### YOUR INSTRUCTIONS
Scan the data for "return" and copy the lines it appears in.

--- START ---

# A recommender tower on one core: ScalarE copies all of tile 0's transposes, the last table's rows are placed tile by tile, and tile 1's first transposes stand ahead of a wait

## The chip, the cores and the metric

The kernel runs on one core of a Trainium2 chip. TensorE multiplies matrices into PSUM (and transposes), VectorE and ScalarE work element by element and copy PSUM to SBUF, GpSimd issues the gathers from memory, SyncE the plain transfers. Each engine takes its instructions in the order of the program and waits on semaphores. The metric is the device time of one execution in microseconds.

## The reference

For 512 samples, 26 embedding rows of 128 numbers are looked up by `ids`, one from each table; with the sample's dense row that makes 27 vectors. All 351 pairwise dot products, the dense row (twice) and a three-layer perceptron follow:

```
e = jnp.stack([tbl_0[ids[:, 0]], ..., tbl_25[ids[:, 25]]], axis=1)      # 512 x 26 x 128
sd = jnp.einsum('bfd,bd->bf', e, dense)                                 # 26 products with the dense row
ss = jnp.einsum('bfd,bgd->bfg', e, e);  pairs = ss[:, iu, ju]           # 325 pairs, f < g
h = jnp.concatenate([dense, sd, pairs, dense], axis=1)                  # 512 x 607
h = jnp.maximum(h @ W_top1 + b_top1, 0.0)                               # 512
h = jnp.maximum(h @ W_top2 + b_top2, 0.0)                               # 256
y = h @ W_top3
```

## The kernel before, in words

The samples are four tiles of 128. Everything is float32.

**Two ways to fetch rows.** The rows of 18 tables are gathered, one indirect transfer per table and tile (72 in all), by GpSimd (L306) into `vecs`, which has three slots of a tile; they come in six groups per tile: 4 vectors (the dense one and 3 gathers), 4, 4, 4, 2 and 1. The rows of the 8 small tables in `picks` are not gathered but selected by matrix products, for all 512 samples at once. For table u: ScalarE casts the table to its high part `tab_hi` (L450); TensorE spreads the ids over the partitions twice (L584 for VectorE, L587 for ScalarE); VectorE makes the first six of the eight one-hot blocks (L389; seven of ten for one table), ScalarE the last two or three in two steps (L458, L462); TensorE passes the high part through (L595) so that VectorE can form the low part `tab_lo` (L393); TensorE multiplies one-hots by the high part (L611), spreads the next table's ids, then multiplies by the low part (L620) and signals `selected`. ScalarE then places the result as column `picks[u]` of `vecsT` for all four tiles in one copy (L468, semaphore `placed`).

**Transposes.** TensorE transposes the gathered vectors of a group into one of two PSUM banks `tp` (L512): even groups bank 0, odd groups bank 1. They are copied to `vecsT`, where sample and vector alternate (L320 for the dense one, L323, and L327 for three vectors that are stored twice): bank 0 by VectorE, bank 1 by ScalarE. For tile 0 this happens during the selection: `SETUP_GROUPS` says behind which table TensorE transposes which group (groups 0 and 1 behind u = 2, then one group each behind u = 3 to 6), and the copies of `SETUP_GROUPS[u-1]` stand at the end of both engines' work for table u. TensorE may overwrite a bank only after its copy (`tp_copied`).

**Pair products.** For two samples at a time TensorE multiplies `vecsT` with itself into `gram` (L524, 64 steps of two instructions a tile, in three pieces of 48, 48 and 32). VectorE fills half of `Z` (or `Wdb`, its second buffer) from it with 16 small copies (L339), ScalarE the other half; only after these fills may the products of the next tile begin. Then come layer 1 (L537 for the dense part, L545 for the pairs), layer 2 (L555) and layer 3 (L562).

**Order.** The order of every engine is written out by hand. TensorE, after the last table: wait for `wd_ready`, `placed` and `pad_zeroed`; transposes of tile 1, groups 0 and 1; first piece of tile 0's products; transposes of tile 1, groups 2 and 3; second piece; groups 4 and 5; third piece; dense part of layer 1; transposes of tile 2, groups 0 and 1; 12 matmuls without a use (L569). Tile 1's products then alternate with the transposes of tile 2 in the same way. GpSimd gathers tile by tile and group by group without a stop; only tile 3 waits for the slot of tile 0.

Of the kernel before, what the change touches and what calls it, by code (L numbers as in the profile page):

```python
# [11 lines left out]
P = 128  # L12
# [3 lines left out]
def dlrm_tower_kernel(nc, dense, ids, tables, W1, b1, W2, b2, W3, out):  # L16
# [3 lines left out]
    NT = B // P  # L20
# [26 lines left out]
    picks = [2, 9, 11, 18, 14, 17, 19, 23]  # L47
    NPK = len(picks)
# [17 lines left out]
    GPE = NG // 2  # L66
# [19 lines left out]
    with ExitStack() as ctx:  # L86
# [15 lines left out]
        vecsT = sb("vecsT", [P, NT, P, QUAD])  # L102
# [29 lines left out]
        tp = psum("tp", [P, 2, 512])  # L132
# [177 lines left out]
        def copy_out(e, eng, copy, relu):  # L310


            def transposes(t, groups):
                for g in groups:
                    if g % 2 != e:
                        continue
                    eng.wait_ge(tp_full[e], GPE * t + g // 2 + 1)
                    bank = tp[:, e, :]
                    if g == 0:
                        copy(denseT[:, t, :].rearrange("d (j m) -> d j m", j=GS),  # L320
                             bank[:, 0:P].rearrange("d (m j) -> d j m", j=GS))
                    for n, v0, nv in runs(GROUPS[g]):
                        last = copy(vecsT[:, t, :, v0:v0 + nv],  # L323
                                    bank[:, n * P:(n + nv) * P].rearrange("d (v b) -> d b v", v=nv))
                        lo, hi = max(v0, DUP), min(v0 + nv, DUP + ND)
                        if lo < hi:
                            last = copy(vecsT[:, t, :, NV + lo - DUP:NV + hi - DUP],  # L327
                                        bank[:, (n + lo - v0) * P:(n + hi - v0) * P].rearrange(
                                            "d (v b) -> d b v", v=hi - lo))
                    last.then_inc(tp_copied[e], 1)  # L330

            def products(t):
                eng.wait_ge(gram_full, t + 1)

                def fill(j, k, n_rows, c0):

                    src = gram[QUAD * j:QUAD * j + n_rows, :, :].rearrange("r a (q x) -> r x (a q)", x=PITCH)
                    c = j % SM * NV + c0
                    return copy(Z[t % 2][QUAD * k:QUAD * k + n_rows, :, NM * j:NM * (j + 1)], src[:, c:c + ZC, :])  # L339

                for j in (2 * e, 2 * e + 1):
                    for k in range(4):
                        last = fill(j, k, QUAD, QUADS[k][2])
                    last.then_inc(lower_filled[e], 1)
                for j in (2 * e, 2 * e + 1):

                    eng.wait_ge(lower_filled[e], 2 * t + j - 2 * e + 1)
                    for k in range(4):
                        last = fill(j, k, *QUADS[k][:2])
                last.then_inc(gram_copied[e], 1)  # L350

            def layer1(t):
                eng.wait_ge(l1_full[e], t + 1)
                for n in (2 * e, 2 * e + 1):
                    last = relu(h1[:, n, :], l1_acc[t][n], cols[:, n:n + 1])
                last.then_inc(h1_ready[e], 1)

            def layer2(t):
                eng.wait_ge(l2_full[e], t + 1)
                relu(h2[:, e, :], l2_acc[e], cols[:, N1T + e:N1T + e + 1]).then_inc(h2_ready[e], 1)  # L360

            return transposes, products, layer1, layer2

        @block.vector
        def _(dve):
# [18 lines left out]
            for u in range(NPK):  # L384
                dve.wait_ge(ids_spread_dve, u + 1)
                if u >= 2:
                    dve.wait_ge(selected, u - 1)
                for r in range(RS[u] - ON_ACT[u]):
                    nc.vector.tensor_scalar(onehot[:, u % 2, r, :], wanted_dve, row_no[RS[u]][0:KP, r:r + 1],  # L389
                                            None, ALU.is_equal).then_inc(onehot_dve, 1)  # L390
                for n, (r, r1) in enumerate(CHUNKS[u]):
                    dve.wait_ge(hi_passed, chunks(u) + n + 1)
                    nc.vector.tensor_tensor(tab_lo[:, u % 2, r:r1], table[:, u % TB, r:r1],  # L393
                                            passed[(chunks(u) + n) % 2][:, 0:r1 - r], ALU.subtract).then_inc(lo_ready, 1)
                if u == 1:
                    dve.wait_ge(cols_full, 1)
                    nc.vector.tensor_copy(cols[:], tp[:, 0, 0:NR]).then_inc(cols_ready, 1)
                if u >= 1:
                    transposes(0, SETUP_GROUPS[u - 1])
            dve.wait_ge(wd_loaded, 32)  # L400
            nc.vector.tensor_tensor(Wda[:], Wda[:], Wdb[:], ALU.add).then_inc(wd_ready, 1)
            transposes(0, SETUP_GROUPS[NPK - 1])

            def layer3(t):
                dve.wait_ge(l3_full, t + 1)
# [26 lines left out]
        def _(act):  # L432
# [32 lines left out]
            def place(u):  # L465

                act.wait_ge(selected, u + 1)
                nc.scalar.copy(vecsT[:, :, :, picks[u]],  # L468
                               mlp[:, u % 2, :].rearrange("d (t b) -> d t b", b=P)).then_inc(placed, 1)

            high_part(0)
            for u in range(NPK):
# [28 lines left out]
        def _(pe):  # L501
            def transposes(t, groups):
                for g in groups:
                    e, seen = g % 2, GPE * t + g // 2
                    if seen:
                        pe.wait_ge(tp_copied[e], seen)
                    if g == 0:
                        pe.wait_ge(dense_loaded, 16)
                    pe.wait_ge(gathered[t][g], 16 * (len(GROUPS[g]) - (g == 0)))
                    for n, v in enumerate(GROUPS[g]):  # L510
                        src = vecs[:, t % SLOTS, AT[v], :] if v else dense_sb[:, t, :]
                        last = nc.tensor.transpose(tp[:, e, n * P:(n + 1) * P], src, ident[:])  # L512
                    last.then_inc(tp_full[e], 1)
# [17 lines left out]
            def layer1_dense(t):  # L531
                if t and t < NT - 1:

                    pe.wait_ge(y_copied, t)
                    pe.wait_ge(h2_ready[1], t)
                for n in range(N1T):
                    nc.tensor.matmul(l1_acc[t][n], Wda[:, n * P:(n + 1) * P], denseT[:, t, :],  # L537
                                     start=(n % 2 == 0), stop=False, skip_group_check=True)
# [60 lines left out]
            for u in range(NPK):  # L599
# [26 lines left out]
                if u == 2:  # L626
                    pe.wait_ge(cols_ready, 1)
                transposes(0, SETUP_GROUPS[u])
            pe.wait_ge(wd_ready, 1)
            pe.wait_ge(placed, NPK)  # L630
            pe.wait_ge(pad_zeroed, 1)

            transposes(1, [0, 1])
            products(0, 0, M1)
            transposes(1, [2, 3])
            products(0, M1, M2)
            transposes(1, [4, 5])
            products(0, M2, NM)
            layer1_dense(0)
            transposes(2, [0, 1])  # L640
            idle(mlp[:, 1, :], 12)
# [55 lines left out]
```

--- END ---

### RESPONSE AREA
                    return copy(Z[t % 2][QUAD * k:QUAD * k + n_rows, :, NM * j:NM * (j + 1)], src[:, c:c + ZC, :])  # L339
            return transposes, products, layer1, layer2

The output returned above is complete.